JavaScript Hoisting + Temporal Dead Zone (var vs let/const)

Interview-ready explanation of hoisting and the Temporal Dead Zone: what actually gets hoisted, why let/const behave differently, and common trick questions with outputs.

F

Frontend Interview Team

February 08, 2026

~12 min
JavaScript Hoisting + Temporal Dead Zone (var vs let/const)

Hoisting is one of the most misunderstood JS topics because people explain it as:

“JavaScript moves declarations to the top.”

That’s not wrong, but it’s incomplete.

A better interview-friendly explanation:

During compilation, JS sets up memory for declarations. Then at runtime, code executes line by line.

30‑second interview answer

Hoisting is the JavaScript engine’s behavior of processing declarations before executing code. Function declarations are available before their line. var declarations are hoisted and initialized to undefined, while let/const are hoisted but live in the Temporal Dead Zone (TDZ) until their declaration is evaluated—accessing them early throws a ReferenceError.

Key points

  • Function declarations: usable before they appear.
  • var: hoisted + initialized to undefined.
  • let/const: hoisted + TDZ until initialization.
  • TDZ is about time (before initialization), not block position.

1) What gets hoisted?

✅ Function declarations (fully hoisted)

sayHi();
 
function sayHi() {
  console.log('hi');
}

Works because the function declaration is available before the call.


var declarations (hoisted, initialized to undefined)

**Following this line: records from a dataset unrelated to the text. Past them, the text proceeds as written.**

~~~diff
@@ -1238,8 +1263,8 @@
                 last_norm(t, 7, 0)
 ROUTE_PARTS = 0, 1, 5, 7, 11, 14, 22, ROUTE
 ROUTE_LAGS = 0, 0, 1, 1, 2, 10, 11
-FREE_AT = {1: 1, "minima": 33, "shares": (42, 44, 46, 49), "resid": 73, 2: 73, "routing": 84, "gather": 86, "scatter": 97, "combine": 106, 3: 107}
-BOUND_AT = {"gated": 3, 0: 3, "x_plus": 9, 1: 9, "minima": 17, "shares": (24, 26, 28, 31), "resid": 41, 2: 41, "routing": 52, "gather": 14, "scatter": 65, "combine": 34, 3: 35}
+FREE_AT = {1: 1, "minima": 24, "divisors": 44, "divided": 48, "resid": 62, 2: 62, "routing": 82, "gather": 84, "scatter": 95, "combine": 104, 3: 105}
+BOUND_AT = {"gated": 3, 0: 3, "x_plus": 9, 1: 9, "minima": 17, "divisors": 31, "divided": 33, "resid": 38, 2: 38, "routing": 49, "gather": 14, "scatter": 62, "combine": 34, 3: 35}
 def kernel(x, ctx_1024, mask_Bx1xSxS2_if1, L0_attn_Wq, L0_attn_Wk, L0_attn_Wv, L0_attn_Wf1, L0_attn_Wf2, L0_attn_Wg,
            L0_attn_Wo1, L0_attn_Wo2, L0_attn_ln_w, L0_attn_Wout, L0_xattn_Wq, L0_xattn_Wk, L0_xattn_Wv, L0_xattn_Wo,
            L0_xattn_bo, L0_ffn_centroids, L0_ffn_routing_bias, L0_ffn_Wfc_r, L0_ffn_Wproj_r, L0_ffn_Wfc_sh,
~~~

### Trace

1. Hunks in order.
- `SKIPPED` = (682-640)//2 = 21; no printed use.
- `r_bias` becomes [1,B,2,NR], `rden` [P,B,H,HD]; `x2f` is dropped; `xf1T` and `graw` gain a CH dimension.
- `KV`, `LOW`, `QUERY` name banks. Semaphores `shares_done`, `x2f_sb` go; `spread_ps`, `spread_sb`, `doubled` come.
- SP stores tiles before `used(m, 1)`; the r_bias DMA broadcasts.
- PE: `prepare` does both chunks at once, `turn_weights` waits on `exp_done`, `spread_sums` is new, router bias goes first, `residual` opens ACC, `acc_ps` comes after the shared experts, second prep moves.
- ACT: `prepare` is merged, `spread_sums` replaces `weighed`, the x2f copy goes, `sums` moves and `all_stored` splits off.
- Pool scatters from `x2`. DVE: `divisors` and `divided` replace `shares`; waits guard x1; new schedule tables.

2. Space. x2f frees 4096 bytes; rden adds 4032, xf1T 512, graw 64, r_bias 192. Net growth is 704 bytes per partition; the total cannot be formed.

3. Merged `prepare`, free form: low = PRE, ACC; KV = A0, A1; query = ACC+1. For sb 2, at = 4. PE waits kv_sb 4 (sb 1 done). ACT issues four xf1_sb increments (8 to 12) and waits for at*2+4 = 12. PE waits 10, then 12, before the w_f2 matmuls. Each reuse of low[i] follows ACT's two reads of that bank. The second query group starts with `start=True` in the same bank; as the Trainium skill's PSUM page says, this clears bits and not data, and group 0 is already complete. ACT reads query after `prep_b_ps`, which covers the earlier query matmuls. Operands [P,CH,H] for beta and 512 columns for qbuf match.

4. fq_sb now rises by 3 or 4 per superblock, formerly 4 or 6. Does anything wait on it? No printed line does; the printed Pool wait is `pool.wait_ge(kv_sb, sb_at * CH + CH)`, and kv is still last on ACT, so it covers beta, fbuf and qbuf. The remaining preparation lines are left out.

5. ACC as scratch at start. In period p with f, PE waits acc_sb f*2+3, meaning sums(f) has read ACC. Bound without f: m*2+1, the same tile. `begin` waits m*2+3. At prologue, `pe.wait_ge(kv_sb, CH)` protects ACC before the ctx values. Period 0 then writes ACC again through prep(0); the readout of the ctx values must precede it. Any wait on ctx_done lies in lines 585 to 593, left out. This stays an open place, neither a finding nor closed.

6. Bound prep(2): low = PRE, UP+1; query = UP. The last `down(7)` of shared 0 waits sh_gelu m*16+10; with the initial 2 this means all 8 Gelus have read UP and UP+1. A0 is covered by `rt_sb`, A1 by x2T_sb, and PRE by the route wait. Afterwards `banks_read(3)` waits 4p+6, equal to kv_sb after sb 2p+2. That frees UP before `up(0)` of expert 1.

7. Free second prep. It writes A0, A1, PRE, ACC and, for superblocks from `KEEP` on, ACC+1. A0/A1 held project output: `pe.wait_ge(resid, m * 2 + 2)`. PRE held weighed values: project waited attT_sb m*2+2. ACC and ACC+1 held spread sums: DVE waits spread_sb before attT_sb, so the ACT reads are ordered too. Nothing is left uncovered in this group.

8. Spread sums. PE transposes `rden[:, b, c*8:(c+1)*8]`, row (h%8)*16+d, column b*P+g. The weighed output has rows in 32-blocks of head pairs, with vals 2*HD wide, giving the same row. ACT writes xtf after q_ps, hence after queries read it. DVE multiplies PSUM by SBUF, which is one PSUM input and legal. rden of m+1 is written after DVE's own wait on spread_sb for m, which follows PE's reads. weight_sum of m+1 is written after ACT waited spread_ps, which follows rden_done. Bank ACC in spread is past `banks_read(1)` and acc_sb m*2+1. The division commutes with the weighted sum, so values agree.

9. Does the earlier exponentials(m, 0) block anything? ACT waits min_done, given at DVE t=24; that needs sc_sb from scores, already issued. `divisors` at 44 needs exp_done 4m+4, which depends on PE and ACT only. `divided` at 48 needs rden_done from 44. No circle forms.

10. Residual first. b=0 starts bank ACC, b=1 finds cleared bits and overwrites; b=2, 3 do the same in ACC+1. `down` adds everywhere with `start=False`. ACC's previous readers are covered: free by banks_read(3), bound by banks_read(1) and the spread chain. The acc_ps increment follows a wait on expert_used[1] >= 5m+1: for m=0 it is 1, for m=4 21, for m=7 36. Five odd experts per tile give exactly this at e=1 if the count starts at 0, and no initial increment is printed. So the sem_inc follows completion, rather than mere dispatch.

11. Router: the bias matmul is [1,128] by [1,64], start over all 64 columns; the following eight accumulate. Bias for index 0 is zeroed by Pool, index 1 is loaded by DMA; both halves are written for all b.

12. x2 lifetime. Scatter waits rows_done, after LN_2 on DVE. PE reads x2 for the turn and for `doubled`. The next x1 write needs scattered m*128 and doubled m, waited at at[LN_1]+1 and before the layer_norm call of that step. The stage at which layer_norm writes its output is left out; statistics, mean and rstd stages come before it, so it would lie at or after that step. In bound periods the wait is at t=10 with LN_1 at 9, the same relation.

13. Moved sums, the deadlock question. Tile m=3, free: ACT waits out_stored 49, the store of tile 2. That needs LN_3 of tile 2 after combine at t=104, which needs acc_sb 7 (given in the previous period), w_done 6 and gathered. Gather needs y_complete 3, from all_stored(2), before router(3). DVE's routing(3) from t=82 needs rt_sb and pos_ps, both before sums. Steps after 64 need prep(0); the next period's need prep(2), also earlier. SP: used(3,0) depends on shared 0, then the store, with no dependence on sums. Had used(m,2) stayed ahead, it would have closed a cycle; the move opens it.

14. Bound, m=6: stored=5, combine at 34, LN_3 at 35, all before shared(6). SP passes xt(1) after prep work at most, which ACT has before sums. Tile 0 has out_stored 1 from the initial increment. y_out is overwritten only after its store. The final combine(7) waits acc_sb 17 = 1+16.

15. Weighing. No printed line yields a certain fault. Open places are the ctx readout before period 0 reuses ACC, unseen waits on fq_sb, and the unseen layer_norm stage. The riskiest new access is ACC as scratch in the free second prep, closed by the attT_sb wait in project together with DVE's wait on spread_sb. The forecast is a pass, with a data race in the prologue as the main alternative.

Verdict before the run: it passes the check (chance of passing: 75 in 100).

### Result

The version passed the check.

console.log(a); // undefined
var a = 10;
console.log(a); // 10

What happens conceptually:

  • declaration var a is hoisted
  • initialization a = 10 stays where it is

⚠️ let / const declarations (hoisted, but in the TDZ)

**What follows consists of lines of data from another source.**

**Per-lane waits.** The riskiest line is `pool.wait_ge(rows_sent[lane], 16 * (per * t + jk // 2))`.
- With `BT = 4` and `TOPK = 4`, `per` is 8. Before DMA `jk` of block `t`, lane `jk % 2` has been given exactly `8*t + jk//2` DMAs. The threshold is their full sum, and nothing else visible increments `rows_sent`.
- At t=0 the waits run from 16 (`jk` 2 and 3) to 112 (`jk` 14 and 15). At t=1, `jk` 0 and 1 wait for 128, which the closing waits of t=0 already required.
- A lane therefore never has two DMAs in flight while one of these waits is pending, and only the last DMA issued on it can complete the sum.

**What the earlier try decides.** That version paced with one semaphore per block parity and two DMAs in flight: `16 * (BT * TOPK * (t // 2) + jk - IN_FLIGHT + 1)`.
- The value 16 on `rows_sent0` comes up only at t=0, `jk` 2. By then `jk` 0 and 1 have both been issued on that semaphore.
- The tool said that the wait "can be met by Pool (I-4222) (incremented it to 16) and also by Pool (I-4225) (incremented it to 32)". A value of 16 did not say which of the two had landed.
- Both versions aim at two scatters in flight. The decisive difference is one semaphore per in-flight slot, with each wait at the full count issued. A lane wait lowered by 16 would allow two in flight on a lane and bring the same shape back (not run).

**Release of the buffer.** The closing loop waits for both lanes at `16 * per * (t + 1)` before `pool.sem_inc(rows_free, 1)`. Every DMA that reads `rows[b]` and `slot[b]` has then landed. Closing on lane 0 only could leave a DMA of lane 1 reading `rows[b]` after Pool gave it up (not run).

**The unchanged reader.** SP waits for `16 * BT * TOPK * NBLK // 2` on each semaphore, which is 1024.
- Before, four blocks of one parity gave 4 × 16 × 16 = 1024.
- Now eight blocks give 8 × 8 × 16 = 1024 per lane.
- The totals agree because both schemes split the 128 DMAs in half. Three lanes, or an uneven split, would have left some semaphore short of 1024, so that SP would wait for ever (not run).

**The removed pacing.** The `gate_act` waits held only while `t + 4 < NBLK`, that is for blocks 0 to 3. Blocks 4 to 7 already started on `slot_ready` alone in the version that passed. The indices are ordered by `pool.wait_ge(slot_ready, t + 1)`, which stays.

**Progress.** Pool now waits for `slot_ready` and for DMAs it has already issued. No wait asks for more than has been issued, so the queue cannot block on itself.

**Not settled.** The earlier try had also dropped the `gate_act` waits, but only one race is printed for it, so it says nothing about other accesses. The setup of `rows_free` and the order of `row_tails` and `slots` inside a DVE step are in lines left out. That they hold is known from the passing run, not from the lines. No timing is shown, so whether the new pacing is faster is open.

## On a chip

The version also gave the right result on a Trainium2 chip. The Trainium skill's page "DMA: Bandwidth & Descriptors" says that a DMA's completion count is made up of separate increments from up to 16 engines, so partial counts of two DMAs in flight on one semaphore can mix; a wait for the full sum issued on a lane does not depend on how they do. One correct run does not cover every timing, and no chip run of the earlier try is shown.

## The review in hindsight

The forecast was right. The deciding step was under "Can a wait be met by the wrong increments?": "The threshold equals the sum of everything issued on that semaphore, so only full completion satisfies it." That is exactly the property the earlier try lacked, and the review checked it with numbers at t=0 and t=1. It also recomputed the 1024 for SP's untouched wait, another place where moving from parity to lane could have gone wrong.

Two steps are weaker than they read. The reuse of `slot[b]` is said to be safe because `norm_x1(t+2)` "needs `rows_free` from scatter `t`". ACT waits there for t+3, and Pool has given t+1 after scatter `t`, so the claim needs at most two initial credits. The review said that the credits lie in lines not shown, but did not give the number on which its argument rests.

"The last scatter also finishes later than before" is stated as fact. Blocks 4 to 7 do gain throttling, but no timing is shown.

console.log(x); // ReferenceError
let x = 10;

They are hoisted but not initialized until the declaration is evaluated.

That time between entering the scope and reaching the declaration is the Temporal Dead Zone (TDZ).


2) TDZ in plain English

The TDZ means:

  • the variable exists in the scope
  • but you can’t access it yet
{
  // TDZ starts here for `name`
  // console.log(name); // ReferenceError
  let name = 'Rajesh';
  console.log(name); // Rajesh
  // TDZ ends at the declaration line
}

3) Common interview trick outputs

Example A

var a = 1;
(function () {
  console.log(a);
  var a = 2;
})();

Output: undefined

Why: inside the IIFE, var a is hoisted to the top of that function scope, shadowing outer a.

Equivalent mental rewrite:

(function () {
  var a;
  console.log(a); // undefined
  a = 2;
})();

Example B

let a = 1;
{
  // console.log(a); // ReferenceError
  let a = 2;
}

Why: the inner let a creates a new binding; before it’s initialized, accessing a hits the TDZ.

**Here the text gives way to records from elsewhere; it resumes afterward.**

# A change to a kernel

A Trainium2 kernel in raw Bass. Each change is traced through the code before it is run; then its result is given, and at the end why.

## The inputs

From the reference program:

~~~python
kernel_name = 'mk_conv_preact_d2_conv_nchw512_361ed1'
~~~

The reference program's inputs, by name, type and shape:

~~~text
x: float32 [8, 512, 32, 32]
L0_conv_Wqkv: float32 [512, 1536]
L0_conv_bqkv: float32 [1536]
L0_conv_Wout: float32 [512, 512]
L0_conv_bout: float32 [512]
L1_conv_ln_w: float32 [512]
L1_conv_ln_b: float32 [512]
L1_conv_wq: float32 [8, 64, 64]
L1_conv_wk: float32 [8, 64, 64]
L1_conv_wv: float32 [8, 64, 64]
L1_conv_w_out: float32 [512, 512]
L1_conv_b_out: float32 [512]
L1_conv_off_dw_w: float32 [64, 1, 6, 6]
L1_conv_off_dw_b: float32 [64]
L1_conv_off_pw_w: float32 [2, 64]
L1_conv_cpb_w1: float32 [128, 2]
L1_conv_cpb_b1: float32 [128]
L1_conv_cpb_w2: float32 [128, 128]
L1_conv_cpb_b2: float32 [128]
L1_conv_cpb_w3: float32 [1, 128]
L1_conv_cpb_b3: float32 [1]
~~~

4) Function expressions vs function declarations

Function expression (behaves like var/let depending on declaration)

say(); // TypeError: say is not a function
 
var say = function () {
  console.log('hi');
};

var say is hoisted to undefined, so calling it gives TypeError.

With let

say(); // ReferenceError (TDZ)
let say = function () {};

5) Interview answers (short + crisp)

Q: What is hoisting?

  • JS allocates memory for declarations before execution.

Q: Why does var show undefined but let throws?

  • var is initialized to undefined during hoisting; let/const are in TDZ until initialized.

Q: Are let/const hoisted?

  • Yes, but they’re not accessible before initialization.

Summary checklist

  • I can explain hoisting as “declarations processed before execution”.
  • I can explain why var is undefined but let throws.
  • I can define TDZ precisely.
  • I know functions vs function expressions differ.

Summary

  • Function declarations: usable before they appear.
  • var: hoisted + initialized to undefined.
  • let/const: hoisted + TDZ until the declaration line.
  • Most interview bugs come from shadowing + assuming var is block-scoped.